The number of lines below containing the word "else" is all that should be returned.

━━━

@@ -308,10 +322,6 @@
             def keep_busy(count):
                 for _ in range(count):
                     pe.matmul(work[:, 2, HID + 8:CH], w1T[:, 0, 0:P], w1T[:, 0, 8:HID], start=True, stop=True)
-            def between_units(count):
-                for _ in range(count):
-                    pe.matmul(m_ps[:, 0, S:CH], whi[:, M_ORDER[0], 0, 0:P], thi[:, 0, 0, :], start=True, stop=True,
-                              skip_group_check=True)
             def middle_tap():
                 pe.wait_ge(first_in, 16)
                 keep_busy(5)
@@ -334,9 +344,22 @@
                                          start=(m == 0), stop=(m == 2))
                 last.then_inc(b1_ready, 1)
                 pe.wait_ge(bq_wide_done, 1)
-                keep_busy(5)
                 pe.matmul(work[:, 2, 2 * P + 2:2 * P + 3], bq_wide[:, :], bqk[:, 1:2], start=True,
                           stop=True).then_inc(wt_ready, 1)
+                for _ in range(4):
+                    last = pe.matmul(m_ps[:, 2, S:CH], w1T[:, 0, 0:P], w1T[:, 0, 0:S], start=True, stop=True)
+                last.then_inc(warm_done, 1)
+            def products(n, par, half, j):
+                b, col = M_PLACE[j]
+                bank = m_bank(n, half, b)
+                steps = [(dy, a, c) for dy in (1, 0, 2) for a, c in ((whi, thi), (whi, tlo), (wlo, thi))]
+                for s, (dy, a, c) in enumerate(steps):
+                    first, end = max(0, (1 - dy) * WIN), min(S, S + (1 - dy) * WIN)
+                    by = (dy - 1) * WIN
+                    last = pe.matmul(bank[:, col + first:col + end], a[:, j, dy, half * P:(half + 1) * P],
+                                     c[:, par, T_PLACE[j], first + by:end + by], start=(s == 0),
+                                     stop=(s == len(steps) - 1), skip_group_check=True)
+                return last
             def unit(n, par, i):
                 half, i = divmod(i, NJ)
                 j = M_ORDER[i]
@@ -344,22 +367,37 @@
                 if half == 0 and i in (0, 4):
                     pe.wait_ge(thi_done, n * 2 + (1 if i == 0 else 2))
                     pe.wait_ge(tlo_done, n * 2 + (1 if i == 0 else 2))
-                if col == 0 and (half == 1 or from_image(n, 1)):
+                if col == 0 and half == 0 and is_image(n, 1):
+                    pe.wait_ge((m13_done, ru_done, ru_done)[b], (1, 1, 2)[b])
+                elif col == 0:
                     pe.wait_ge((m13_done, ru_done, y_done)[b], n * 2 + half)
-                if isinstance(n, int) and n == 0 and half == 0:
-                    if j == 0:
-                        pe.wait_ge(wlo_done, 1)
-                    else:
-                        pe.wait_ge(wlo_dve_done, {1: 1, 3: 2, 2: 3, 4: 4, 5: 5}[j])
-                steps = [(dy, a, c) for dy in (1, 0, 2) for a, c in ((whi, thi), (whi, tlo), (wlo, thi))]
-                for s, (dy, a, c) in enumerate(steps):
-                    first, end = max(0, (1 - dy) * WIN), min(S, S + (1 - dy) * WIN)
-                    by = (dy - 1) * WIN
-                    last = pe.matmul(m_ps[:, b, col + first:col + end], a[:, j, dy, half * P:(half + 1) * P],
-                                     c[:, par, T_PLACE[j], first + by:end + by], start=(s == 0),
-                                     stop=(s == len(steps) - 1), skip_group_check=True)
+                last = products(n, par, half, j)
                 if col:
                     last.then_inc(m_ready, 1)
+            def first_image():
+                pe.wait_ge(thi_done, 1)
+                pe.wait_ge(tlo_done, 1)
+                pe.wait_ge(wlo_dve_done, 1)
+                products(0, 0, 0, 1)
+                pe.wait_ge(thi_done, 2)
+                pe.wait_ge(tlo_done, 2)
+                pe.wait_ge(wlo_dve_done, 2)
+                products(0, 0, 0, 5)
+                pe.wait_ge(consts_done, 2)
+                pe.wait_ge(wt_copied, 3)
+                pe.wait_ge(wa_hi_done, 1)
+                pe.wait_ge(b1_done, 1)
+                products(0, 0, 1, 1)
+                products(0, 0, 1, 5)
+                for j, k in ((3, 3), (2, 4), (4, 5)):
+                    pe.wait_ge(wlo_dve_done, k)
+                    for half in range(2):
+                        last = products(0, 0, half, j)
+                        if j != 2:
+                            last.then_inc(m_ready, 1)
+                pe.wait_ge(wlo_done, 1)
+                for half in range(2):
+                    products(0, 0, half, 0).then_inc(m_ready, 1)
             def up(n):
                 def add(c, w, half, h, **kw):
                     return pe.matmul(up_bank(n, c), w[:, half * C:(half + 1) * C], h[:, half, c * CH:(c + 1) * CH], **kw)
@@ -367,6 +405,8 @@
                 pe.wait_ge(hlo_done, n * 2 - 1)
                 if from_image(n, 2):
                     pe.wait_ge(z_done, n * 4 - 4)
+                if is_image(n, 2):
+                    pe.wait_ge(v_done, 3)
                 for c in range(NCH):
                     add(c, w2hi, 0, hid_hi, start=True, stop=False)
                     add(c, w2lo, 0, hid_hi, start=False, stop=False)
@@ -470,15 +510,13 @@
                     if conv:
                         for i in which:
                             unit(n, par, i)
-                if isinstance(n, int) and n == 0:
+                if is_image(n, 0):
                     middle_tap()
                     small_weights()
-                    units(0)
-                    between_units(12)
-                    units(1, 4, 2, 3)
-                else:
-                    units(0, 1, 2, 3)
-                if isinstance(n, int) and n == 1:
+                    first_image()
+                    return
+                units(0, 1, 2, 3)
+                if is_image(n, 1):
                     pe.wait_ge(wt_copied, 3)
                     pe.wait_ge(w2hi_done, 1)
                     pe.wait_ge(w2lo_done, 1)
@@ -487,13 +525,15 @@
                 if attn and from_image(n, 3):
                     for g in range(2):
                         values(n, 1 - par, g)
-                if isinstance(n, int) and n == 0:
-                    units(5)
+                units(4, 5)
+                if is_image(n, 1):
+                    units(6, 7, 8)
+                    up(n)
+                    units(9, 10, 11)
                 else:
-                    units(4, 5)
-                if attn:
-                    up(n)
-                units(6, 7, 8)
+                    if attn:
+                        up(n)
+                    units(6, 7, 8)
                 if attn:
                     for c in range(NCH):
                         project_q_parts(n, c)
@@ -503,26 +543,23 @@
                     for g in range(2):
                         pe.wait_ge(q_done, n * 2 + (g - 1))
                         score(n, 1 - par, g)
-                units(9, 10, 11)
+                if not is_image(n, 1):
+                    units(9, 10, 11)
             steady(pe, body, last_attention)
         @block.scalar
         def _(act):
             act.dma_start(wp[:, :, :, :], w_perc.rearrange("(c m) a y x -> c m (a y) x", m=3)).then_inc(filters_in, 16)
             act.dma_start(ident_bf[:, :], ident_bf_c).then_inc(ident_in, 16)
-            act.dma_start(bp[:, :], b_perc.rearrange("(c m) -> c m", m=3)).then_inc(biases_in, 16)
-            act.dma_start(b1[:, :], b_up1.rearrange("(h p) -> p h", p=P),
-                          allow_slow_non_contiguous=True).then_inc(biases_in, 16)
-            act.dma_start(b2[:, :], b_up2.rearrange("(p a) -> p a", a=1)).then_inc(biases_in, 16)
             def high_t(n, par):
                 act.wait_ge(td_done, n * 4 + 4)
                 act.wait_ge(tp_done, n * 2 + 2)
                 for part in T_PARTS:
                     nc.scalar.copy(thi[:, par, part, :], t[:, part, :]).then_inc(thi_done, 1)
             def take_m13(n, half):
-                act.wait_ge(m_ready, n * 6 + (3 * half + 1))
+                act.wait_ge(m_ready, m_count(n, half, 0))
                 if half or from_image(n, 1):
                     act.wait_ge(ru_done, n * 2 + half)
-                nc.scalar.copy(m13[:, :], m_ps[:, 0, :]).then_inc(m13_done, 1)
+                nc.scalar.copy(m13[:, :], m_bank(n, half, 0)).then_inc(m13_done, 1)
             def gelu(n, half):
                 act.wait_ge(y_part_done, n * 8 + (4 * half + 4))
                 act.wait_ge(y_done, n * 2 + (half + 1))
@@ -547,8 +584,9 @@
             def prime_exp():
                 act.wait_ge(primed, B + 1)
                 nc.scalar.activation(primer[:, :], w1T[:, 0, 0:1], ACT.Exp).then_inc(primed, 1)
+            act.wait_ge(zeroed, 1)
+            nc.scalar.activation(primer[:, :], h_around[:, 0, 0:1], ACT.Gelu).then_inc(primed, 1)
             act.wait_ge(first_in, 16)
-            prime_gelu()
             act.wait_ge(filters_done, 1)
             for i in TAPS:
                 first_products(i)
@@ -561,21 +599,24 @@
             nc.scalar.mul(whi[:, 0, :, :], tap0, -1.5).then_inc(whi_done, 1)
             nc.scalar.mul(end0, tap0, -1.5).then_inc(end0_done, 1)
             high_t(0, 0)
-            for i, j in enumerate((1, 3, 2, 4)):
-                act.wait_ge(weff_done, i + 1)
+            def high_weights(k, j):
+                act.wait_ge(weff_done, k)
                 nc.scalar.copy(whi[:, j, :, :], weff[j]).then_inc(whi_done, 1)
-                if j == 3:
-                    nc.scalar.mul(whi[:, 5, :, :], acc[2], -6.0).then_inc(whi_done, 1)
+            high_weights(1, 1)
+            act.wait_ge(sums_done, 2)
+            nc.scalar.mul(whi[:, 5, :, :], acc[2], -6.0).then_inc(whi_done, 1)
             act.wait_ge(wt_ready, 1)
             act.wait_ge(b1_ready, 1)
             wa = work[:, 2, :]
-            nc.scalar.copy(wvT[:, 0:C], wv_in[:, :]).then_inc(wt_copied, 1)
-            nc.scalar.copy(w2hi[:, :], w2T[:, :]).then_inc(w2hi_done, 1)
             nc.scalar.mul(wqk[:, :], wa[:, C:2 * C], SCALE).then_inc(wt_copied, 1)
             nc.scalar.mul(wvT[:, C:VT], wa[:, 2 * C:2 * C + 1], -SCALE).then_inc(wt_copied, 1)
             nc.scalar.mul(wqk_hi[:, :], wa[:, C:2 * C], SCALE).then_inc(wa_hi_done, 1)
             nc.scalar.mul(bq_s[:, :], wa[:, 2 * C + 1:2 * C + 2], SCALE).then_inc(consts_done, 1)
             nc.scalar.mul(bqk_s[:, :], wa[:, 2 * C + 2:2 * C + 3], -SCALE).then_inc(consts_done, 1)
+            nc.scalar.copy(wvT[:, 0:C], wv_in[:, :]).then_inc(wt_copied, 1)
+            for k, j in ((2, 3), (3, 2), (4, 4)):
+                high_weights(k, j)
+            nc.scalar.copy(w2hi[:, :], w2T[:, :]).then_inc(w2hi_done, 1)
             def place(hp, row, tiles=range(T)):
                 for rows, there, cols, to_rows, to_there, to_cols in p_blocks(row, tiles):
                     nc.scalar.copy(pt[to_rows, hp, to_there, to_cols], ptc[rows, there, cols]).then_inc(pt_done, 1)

━━━

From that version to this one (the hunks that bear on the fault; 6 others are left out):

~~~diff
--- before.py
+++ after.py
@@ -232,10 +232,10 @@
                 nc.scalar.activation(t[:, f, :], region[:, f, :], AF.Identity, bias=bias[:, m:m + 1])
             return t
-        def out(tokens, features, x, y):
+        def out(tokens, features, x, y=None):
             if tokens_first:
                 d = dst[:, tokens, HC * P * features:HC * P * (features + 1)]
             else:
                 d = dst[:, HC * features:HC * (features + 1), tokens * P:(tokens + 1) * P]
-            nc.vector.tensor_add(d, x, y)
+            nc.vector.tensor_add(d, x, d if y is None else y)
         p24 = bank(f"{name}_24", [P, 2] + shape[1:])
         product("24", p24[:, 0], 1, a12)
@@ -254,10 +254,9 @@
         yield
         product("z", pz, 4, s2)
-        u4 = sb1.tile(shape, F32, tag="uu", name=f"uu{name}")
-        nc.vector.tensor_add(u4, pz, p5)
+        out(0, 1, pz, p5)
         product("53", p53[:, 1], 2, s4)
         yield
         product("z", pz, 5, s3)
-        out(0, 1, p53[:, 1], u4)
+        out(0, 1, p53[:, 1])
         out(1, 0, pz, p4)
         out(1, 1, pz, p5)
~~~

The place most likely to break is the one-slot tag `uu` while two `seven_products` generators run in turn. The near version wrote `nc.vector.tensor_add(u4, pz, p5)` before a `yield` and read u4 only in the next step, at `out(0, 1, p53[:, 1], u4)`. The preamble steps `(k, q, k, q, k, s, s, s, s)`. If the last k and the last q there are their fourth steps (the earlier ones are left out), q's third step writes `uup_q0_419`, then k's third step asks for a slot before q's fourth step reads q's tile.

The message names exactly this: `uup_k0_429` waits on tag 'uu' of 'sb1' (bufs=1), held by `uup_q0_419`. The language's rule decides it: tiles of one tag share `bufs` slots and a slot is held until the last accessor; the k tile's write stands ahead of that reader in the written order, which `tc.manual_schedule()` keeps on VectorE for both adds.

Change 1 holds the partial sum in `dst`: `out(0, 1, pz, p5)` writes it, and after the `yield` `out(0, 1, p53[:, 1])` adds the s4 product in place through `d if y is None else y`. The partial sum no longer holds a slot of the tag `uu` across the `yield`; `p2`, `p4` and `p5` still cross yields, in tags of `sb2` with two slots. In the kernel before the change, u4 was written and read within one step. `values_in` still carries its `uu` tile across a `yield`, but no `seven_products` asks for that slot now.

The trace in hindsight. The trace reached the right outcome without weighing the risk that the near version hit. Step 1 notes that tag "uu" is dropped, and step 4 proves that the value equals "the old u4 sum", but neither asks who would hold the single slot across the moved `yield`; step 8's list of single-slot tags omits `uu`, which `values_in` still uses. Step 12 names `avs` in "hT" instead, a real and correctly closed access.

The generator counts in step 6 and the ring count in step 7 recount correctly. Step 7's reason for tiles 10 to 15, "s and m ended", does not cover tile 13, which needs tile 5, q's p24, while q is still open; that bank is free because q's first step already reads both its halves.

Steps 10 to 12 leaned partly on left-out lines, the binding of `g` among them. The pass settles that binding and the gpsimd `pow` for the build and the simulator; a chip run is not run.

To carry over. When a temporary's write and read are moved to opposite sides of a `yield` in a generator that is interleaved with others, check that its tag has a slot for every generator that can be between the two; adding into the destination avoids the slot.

━━━

_Expected output_.
8